Wednesday, August 22, 2007

Georg Simmel

I was sitting with my former school mate Christian Joppke in New York's Balthazar. He is a renowned sociologist specialized on immigration by now and we are musing over immigration and fashion. I had to ask him about his take on immigration, he lapidary uttered: “Controlled Laissez Fair”. I was asking him if there are in his field relevant writings about fashion and he shot Georg Simmel. “Mode” is probably the only true attempt at a general theory of fashion and although this paper is over a century old (it was published in 1895), it is still an exciting read and feels fairly relevant today:


The very character of fashion demands that it should be exercised at one time only by a portion of the given group, the great majority being merely on the road to adopting it.

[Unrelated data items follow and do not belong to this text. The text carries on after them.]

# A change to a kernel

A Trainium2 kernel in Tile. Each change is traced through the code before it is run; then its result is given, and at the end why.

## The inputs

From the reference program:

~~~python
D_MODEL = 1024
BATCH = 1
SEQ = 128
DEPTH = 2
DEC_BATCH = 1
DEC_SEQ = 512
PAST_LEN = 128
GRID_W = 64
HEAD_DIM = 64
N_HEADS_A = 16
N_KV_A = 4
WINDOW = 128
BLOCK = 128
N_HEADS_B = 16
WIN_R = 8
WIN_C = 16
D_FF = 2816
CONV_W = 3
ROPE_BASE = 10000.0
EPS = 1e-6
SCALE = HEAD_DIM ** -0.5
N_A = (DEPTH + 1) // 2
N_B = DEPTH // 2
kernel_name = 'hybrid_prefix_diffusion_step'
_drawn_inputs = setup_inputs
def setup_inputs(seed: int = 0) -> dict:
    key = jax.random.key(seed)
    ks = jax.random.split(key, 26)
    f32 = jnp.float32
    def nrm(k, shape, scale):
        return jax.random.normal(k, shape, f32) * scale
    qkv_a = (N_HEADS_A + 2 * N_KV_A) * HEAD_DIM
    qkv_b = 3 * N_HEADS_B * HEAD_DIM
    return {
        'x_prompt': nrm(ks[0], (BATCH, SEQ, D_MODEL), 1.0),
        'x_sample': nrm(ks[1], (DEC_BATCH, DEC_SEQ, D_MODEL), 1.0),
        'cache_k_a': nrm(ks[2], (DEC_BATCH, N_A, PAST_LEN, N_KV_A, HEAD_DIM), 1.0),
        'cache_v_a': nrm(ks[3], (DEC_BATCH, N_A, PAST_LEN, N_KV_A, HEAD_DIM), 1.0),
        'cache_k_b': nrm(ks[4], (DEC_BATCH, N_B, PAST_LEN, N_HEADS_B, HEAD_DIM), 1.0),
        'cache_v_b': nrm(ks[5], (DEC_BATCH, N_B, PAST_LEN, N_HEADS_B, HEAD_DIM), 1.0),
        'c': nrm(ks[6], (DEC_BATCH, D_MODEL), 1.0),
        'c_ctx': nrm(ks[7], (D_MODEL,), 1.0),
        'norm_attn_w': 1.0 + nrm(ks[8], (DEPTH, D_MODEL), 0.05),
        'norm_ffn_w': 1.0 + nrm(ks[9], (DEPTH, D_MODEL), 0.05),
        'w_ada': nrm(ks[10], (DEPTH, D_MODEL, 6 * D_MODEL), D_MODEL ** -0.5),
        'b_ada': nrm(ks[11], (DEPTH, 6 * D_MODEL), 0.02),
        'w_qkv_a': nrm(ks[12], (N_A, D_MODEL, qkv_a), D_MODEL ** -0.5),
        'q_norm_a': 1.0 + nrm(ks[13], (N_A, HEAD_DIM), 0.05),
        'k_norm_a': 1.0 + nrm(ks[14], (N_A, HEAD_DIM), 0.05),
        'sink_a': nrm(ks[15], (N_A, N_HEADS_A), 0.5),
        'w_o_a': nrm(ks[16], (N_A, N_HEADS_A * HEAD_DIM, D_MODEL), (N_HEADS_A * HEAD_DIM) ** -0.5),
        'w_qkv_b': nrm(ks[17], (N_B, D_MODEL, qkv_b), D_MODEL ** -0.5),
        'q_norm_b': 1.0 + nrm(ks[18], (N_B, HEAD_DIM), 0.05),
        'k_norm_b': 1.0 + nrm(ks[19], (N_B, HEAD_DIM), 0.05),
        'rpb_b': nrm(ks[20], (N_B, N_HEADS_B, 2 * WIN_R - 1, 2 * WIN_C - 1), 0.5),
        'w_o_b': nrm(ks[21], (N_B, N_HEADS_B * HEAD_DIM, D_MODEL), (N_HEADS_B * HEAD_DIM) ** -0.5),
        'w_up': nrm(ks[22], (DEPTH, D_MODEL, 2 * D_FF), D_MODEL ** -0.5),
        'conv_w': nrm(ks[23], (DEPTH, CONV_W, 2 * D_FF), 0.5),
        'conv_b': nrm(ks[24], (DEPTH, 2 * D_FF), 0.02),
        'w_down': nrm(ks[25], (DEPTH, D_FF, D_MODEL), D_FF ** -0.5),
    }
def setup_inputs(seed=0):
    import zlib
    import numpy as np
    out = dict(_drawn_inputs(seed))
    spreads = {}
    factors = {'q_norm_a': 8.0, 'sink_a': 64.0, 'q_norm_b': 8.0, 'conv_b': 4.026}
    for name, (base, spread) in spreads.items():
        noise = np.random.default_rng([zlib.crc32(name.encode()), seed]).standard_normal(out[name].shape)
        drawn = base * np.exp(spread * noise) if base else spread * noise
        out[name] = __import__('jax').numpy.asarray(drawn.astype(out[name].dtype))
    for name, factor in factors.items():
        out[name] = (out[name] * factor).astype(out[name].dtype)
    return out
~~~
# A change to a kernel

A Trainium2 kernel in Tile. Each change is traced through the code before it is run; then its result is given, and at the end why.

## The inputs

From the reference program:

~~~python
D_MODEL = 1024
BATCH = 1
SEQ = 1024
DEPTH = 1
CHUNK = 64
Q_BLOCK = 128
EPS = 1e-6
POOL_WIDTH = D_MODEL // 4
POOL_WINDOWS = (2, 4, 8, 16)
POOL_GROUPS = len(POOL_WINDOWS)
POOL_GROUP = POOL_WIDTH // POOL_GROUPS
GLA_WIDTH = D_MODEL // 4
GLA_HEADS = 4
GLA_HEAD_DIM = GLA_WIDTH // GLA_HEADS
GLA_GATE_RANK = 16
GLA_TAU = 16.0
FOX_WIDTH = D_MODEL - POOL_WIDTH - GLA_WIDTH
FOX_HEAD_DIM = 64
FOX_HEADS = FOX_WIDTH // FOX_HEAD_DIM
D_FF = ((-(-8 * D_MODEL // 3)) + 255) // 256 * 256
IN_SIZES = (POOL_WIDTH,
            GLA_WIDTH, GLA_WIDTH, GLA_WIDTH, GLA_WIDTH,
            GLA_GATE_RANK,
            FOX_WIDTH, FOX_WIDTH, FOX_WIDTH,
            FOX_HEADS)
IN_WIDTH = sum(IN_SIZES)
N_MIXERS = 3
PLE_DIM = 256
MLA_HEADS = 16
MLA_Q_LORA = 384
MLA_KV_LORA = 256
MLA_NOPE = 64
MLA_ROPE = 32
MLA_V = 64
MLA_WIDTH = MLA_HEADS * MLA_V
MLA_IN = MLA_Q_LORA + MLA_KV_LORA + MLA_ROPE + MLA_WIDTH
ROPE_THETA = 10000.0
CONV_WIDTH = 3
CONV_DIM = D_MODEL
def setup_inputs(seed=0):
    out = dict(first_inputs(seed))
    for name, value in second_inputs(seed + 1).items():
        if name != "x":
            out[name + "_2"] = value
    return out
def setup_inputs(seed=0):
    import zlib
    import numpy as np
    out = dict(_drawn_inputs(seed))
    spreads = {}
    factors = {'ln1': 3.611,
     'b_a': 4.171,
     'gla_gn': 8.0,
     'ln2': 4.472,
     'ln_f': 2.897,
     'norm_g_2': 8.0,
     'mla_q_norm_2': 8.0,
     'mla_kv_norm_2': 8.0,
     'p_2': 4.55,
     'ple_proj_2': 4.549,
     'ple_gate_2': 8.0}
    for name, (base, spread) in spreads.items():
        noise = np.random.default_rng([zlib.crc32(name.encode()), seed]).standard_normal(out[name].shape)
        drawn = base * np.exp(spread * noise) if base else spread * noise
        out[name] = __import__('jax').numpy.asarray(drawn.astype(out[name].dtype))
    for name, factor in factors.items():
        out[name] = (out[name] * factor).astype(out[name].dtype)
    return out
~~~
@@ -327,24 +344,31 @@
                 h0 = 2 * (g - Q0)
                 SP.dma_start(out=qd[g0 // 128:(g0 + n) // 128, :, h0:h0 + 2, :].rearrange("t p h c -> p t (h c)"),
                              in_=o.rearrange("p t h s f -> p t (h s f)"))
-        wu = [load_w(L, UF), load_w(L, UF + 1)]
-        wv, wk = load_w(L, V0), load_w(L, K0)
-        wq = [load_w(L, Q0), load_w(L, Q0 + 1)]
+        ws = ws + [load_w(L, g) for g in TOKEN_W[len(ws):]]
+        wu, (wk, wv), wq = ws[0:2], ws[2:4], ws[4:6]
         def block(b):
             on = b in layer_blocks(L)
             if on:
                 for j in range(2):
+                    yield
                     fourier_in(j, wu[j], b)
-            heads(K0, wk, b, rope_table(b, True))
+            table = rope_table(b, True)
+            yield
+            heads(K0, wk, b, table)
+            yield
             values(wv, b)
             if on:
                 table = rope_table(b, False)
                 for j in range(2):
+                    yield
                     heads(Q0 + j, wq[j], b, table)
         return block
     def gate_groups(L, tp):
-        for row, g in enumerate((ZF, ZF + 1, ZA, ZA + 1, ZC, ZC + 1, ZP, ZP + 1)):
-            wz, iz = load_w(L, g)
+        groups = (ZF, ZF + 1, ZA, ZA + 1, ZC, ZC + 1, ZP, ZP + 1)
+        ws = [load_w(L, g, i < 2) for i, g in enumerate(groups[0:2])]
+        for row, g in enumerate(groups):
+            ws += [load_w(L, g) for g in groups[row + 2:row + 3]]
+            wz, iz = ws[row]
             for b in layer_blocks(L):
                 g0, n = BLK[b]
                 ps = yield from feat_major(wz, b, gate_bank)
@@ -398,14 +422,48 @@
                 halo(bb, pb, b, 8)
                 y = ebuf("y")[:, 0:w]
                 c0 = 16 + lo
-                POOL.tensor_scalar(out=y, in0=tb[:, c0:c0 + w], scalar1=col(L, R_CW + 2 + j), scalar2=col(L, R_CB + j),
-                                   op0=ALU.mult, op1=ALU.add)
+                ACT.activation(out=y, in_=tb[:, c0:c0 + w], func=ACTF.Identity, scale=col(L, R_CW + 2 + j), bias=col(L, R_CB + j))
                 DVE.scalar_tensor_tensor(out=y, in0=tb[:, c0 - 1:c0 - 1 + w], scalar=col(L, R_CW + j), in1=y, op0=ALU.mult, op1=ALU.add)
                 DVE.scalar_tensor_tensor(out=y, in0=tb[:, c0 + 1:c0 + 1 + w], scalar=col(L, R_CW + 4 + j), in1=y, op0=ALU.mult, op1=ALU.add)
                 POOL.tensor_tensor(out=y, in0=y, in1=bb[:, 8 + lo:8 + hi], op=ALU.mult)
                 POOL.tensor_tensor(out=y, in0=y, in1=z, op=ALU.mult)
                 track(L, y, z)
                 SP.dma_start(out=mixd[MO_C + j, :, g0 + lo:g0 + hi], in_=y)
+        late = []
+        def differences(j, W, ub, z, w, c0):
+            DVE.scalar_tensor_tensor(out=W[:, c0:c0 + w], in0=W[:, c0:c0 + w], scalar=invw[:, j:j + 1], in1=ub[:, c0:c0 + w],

As soon as an example has been universally adopted, that is, as soon as anything that was originally done only by a few has really come to he practiced by all - as is the case in certain portions of our apparel and in various forms of social conduct-we no longer speak of fashion. As fashion spreads, it gradually goes to its doom. The distinctiveness which in tile early stages of a set fashion assures for it a certain distribution is destroyed as the fashion spreads, and as this element wanes, the fashion also is bound to die. By reason of this peculiar play between the tendency towards universal acceptation and the destruction of its very purpose to which this general adoption leads, fashion includes a peculiar attraction of limitation,the attraction of a simultaneous beginning and end, the charm of novelty coupled to that of transitoriness.